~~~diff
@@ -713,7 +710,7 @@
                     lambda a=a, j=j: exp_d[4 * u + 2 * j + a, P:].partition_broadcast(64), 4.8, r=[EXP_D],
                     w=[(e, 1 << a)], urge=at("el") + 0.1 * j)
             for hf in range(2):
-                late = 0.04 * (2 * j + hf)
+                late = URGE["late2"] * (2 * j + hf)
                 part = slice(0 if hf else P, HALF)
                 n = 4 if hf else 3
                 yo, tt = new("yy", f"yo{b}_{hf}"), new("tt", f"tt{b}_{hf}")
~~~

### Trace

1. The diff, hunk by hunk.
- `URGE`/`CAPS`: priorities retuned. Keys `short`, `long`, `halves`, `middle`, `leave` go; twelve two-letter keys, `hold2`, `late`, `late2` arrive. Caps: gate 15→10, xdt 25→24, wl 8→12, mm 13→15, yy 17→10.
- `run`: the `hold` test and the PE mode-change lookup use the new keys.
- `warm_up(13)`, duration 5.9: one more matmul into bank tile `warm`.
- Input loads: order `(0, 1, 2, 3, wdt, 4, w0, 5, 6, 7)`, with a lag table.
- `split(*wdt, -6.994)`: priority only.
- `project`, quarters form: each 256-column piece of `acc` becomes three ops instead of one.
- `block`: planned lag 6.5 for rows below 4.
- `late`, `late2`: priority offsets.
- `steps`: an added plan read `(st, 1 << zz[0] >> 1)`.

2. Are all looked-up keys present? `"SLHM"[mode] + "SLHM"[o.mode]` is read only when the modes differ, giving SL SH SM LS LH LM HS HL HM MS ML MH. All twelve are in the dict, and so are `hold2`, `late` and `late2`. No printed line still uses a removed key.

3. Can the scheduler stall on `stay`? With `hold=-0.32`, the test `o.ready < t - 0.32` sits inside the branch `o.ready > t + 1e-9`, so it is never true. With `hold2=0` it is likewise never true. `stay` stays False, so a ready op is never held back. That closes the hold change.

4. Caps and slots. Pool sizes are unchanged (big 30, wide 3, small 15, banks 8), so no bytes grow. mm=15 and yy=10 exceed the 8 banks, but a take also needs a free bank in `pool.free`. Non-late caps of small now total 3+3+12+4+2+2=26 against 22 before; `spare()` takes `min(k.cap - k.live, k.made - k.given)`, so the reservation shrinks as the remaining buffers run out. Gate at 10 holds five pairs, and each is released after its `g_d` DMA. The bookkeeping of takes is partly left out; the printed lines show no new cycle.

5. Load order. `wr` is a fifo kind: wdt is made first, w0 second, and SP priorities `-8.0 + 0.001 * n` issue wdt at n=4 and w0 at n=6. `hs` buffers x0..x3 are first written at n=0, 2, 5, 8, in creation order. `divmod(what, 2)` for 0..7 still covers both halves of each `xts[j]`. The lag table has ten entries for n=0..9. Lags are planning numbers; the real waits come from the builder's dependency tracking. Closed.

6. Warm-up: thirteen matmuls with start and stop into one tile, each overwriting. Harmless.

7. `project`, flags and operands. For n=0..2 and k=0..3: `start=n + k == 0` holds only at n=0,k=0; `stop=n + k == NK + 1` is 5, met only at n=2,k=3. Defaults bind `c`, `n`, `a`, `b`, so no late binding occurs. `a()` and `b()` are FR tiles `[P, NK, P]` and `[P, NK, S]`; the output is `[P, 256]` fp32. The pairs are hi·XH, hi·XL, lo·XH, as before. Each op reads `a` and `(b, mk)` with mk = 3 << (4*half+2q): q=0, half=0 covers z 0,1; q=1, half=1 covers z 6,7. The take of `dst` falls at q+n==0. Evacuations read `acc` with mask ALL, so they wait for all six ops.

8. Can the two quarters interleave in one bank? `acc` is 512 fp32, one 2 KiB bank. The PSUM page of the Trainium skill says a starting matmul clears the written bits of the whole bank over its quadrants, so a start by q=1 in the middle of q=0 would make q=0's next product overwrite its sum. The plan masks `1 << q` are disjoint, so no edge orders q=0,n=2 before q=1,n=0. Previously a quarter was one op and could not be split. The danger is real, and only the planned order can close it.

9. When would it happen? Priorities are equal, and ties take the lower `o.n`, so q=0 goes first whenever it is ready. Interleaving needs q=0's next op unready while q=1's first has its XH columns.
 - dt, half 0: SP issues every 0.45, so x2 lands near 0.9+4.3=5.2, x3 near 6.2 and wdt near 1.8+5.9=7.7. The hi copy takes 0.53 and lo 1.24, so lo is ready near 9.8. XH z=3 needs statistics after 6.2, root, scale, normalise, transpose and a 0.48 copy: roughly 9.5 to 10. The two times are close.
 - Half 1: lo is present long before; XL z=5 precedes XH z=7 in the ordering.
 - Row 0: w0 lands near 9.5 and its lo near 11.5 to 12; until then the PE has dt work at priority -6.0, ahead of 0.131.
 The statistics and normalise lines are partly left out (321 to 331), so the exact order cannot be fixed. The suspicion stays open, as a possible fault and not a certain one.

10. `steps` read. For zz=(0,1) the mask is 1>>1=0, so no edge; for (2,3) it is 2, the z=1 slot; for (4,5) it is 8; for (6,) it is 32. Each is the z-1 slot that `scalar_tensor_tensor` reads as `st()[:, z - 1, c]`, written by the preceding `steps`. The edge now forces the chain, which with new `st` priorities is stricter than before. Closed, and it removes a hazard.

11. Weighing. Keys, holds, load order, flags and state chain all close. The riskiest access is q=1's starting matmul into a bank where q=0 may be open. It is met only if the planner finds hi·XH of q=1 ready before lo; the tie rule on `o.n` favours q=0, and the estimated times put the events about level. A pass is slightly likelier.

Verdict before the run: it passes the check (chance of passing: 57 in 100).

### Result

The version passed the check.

-=-=-

Your assignment:
Return, without any change, the lines from the one holding "removes a hazard." through the end of the listing, and only those.

Written answer:
10. `steps` read. For zz=(0,1) the mask is 1>>1=0, so no edge; for (2,3) it is 2, the z=1 slot; for (4,5) it is 8; for (6,) it is 32. Each is the z-1 slot that `scalar_tensor_tensor` reads as `st()[:, z - 1, c]`, written by the preceding `steps`. The edge now forces the chain, which with new `st` priorities is stricter than before. Closed, and it removes a hazard.

11. Weighing. Keys, holds, load order, flags and state chain all close. The riskiest access is q=1's starting matmul into a bank where q=0 may be open. It is met only if the planner finds hi·XH of q=1 ready before lo; the tie rule on `o.n` favours q=0, and the estimated times put the events about level. A pass is slightly likelier.

Verdict before the run: it passes the check (chance of passing: 57 in 100).

### Result

The version passed the check.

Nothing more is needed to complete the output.